Acórdão nº 1906/05.6TTLSB.S1 de Supremo Tribunal de Justiça (Portugal), 01 de Março de 2010

Magistrado ResponsávelBRAVO SERRA
Data da Resolução01 de Março de 2010
EmissorSupremo Tribunal de Justiça (Portugal)

S Privacidade: 1 Meio Processual: REVISTA Decisão: NEGADA A REVISTA Sumário : I - Tratando-se de um contrato de trabalho sem estipulação de termo, no qual se estipularam concretamente as funções a desempenhar pelo autor e se consagrou o local onde tais funções iriam ser levadas a efeito, a interpretação das suas cláusulas, no caso a referente ao local de trabalho, tem de ser feita de harmonia com a estipulação constante da mesma, segundo o padrão de um homem normal e médio, dispondo dos elementos de interpretação que o declaratário dispõe e fazendo valer o pretendido sentido dedutível a conferir e essa estipulação.

II - Não obsta à referida interpretação a circunstância, decorrente da realidade, da ré se dedicar à feitura de obras de construção civil, as quais, por natureza, têm cariz temporário, uma vez que no contrato se estabeleceu, em concreto, o lugar onde o autor deveria desempenhar as suas funções.

III - Também não se pode afirmar como sendo o intento da ré o de, tendo em atenção a sua actividade, fixar um local de trabalho como sendo o primeiro local onde o autor iria começar a exercer as suas funções e que, após a conclusão da obra que estava em curso aquando da firmação do contrato, pudesse ser deslocado para qualquer outro ponto do território nacional consoante as obras que lhe fossem adjudicadas ou fossem adjudicadas a suas consorciadas, quando tal intento não se revela inequívoco no conteúdo contratual concreto.

IV - A equivocidade resultante do modo como ficou consagrada a estipulação sobre o local de trabalho haveria de impor à ré uma elucidação do autor no sentido de a «deslocação» que se veio a prever no n.º 2 da cláusula 3ª do contrato em concreto ser perfeitamente entendível como inculcando, sem grandes considerações dubitativas, que implicava a transferência do local indicado no seu n.º1, sentido esse que também não resulta para um declaratário medianamente instruído, diligente e sagaz, tal como ele, fictamente, é querido pelo artº 236.º do Código Civil.

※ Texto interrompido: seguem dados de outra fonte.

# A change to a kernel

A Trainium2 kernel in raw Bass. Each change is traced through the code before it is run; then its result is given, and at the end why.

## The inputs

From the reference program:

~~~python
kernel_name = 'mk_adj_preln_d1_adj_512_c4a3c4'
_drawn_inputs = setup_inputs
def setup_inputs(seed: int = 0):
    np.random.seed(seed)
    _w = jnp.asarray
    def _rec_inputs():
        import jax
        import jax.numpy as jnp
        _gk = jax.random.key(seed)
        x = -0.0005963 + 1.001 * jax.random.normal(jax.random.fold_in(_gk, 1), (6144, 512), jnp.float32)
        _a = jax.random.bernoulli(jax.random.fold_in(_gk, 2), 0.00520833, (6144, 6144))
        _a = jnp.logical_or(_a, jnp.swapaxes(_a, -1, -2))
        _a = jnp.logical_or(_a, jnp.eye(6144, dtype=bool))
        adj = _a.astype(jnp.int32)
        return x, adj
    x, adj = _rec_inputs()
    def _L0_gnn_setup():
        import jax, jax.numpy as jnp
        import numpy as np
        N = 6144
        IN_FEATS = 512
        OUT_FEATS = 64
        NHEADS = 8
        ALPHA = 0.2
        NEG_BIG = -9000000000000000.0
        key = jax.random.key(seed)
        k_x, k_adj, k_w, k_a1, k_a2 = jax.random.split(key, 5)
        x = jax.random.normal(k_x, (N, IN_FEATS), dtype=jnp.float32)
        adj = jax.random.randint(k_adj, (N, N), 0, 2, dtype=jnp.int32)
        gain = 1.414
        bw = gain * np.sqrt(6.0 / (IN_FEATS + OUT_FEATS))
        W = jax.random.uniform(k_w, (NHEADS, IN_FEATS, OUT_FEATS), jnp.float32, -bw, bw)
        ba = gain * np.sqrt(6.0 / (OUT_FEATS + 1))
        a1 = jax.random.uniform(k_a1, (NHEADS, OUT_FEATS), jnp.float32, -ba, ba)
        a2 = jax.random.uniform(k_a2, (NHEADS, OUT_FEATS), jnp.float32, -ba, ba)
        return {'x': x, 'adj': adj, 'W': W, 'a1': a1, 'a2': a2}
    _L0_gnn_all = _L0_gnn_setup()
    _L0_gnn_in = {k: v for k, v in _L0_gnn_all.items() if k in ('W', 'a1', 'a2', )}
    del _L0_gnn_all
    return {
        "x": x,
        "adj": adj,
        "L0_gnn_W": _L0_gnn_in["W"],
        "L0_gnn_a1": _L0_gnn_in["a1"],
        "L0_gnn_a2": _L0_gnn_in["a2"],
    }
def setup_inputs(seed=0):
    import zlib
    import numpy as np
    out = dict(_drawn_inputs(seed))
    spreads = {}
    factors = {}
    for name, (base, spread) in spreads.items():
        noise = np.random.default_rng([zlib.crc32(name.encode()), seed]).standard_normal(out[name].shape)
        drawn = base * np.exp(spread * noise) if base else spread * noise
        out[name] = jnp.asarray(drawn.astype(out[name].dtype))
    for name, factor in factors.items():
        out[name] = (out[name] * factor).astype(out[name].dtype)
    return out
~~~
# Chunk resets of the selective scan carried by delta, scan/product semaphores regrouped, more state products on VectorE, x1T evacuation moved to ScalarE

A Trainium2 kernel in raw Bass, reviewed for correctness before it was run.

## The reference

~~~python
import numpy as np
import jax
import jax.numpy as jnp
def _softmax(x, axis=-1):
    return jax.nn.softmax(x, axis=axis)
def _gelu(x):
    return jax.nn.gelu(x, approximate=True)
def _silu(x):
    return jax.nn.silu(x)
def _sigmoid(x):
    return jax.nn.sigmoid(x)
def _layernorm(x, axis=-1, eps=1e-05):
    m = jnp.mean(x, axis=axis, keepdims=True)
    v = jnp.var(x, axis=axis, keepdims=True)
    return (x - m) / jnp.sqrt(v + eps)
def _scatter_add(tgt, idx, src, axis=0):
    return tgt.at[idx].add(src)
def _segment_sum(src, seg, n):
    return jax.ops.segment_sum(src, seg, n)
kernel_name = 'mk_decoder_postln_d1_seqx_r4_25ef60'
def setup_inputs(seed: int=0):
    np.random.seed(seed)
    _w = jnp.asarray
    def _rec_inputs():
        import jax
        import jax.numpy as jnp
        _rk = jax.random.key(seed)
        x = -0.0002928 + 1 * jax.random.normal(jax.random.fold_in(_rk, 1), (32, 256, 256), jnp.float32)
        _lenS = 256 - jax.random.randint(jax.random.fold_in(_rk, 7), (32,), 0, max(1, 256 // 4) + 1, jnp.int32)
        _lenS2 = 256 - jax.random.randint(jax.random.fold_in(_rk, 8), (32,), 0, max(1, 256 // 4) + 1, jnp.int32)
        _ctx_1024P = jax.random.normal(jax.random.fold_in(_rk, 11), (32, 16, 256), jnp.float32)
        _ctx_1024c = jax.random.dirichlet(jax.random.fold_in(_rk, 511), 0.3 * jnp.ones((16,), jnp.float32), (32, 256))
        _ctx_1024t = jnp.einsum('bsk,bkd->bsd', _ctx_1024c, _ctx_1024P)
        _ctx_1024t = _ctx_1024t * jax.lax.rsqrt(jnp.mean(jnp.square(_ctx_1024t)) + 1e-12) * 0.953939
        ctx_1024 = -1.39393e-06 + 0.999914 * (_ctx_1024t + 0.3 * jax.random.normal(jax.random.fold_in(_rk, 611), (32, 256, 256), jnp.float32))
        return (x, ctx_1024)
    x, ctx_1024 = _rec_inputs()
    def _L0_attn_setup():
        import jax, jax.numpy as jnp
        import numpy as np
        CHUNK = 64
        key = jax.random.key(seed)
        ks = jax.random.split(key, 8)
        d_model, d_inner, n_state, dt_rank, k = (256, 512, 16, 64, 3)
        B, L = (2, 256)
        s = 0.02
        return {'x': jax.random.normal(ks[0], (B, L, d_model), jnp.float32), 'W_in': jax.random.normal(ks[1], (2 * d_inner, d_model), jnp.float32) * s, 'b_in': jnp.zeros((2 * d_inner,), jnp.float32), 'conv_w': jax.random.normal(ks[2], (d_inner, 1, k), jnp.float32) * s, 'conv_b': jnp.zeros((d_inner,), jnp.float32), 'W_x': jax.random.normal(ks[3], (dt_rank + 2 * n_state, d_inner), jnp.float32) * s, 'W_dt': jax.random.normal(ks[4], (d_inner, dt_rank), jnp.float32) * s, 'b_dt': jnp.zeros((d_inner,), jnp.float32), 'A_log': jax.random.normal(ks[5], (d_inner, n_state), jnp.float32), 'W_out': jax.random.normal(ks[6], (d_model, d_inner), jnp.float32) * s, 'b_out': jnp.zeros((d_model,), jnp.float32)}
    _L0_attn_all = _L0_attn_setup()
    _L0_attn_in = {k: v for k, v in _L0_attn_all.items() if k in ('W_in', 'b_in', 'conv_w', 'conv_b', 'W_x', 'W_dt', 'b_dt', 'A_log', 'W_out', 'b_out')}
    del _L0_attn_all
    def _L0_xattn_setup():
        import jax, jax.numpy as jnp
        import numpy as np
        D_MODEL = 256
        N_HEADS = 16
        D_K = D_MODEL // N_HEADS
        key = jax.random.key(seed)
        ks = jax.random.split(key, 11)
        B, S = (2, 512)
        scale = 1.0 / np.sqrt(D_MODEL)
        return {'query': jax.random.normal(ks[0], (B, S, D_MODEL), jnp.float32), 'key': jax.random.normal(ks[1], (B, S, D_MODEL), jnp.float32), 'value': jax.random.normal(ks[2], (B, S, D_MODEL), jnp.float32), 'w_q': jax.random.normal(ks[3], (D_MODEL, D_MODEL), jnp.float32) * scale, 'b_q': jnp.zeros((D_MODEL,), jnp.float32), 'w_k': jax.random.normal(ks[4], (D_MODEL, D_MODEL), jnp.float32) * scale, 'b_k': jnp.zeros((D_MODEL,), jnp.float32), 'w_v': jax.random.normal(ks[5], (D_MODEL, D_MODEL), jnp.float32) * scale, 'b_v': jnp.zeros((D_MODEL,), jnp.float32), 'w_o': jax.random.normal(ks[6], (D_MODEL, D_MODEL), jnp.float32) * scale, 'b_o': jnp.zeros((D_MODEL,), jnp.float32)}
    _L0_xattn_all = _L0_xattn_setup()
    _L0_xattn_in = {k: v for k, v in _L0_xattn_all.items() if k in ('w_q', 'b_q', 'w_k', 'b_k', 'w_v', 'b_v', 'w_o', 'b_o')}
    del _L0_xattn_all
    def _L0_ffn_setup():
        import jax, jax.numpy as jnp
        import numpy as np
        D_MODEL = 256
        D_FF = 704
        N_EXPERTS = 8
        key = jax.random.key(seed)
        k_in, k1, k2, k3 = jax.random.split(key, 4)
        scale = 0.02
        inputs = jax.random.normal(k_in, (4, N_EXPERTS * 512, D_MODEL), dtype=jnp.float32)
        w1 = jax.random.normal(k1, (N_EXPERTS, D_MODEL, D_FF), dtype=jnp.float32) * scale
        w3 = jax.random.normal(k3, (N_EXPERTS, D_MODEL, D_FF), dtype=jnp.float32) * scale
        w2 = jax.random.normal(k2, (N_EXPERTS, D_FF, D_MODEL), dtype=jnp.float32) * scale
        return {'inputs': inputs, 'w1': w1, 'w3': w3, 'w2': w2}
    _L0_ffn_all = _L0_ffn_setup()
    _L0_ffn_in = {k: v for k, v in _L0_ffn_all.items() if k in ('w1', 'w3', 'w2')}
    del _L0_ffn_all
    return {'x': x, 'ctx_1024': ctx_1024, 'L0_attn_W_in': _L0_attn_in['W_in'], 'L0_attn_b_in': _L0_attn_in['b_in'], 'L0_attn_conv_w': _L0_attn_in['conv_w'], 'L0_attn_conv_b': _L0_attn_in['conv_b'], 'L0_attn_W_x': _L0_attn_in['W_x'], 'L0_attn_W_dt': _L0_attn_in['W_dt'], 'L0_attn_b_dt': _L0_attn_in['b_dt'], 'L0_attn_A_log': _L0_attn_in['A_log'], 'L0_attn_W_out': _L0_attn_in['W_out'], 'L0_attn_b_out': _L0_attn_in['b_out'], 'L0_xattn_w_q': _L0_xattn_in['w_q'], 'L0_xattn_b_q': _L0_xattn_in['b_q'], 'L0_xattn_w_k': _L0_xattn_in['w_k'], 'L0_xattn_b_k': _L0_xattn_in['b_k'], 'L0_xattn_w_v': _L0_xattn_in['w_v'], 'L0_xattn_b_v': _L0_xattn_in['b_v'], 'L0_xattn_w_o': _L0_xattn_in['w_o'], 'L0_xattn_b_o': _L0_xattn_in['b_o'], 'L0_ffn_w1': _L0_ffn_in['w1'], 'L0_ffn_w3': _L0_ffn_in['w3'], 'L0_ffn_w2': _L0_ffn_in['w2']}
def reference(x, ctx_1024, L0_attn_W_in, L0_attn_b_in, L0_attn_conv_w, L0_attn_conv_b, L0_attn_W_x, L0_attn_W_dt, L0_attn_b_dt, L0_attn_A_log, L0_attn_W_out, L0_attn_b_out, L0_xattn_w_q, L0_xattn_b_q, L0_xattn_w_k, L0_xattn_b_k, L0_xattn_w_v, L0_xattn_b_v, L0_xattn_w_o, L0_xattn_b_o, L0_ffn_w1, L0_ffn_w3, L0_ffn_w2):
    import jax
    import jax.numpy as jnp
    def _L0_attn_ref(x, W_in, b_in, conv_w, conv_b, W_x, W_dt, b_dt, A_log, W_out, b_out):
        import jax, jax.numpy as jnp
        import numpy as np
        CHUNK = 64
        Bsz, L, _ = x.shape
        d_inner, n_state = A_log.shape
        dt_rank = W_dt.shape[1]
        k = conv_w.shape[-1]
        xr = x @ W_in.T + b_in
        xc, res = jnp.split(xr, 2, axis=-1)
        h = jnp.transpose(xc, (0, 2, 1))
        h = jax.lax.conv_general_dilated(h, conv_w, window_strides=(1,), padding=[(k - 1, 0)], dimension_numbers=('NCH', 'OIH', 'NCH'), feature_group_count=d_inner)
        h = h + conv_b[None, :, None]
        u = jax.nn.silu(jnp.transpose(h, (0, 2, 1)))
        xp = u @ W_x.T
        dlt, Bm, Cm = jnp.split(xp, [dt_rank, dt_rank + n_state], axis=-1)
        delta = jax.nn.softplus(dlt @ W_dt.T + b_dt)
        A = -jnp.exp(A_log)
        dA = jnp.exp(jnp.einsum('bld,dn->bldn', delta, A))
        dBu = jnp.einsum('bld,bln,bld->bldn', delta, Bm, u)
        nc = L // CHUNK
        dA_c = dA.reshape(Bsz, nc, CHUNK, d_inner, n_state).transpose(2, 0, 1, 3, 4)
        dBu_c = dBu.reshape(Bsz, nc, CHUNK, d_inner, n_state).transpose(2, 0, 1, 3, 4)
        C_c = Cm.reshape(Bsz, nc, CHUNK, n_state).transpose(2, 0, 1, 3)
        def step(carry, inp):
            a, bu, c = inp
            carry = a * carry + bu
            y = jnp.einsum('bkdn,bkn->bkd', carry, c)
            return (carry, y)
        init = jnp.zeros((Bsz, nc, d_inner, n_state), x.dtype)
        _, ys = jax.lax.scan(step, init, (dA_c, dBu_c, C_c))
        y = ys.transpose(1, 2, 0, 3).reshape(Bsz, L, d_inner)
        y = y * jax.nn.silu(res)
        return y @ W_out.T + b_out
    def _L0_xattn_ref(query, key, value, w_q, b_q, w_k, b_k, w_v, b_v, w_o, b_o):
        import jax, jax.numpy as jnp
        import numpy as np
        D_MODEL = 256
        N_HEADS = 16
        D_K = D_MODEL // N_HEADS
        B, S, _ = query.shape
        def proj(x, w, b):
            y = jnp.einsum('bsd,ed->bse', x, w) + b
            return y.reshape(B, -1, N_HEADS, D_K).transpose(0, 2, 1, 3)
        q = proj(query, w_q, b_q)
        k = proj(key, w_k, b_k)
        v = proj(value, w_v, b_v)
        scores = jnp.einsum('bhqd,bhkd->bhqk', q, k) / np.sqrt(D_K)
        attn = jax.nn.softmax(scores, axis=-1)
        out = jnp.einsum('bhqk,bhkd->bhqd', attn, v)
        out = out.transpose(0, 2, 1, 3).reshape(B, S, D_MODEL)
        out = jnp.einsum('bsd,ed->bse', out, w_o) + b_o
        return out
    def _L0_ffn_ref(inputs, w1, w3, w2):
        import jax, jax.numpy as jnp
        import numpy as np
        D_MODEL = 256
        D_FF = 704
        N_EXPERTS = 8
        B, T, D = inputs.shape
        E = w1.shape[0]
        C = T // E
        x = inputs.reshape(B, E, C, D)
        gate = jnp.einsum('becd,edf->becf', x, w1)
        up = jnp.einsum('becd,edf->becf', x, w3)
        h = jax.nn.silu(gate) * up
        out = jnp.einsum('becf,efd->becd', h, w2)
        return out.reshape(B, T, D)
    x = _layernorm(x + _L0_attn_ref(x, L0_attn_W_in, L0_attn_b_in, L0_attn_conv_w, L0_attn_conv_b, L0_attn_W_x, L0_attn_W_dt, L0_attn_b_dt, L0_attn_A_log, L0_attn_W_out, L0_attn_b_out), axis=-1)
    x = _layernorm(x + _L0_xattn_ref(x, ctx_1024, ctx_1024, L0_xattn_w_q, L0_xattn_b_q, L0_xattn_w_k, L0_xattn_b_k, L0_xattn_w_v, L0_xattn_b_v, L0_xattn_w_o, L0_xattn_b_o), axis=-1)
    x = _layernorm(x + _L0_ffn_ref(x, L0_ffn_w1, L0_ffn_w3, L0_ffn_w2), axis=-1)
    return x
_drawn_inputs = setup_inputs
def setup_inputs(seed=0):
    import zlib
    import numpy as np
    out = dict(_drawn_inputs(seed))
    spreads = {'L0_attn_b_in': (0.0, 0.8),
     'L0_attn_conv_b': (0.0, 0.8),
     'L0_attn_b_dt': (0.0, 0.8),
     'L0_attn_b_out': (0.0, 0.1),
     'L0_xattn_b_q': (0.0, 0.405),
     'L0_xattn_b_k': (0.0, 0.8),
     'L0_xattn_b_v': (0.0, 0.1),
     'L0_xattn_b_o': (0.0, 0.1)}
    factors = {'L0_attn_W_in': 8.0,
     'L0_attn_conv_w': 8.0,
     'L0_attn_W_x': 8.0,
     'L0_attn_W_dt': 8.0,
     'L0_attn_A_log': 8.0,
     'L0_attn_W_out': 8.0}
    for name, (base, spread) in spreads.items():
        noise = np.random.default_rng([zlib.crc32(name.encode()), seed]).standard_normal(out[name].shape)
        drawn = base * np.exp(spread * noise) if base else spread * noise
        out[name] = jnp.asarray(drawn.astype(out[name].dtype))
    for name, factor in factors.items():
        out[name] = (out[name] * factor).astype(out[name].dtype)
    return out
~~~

V - Assim, não é de censurar a decisão de que do negócio jurídico-laboral celebrado entre o autor e a ré não resultava a estipulação de um qualquer local de trabalho a determinar livremente pela ré, ainda que pautado pelas suas necessidades operacionais e a consequente afirmação de que a ordem transmitida pela ré ao autor - que até aí desenvolvia as suas funções em Ourique -, para se passar a apresentar nos Açores, é violadora da garantia consagrada na alínea e) do n.º 1 do artº 21.º da LCCT.

VI - Não se pode afirmar a anuência do autor a que o seu local de trabalho passasse a ser na Ilha Graciosa, quando, não obstante o mesmo se ter aí apresentado durante curto período de tempo, solicitou, por várias vezes, esclarecimentos à ré sobre o motivo dessa deslocação e desde sempre considerou que a sua ida a esse ponto do território se fundava na mera prestação de serviço de assessoria e assistência técnica de carácter temporário e com limitação temporal.

VII - Também não se pode considerar que essa determinação da ré ao autor no sentido de se apresentar na Ilha Graciosa tivesse um carácter meramente temporário e ancorado num mero exercício do jus variandi daquela, quando nunca referiu ao autor que a deslocação fosse transitória ou meramente temporária, e quando toda a correspondência trocada, entre eles, evidencia que a deslocação do autor para os Açores foi determinada em termos de definitividade, tanto mais que na nota de culpa que deu origem ao despedimento do autor, por desobediência e faltas ao serviço, a ré parte do pressuposto que o local de trabalho daquele era na Ilha Graciosa, há mais de dois anos.

VIII - Na transferência do local de trabalho, o prejuízo sério decorrente para o trabalhador deve ser entendido no sentido de dano relevante, com alteração substancial das suas condições de vida, que poderá reflectir-se em aspectos de natureza pessoal, profissional, familiar e económica, não estando em causa apenas prejuízos patrimoniais ou profissionais.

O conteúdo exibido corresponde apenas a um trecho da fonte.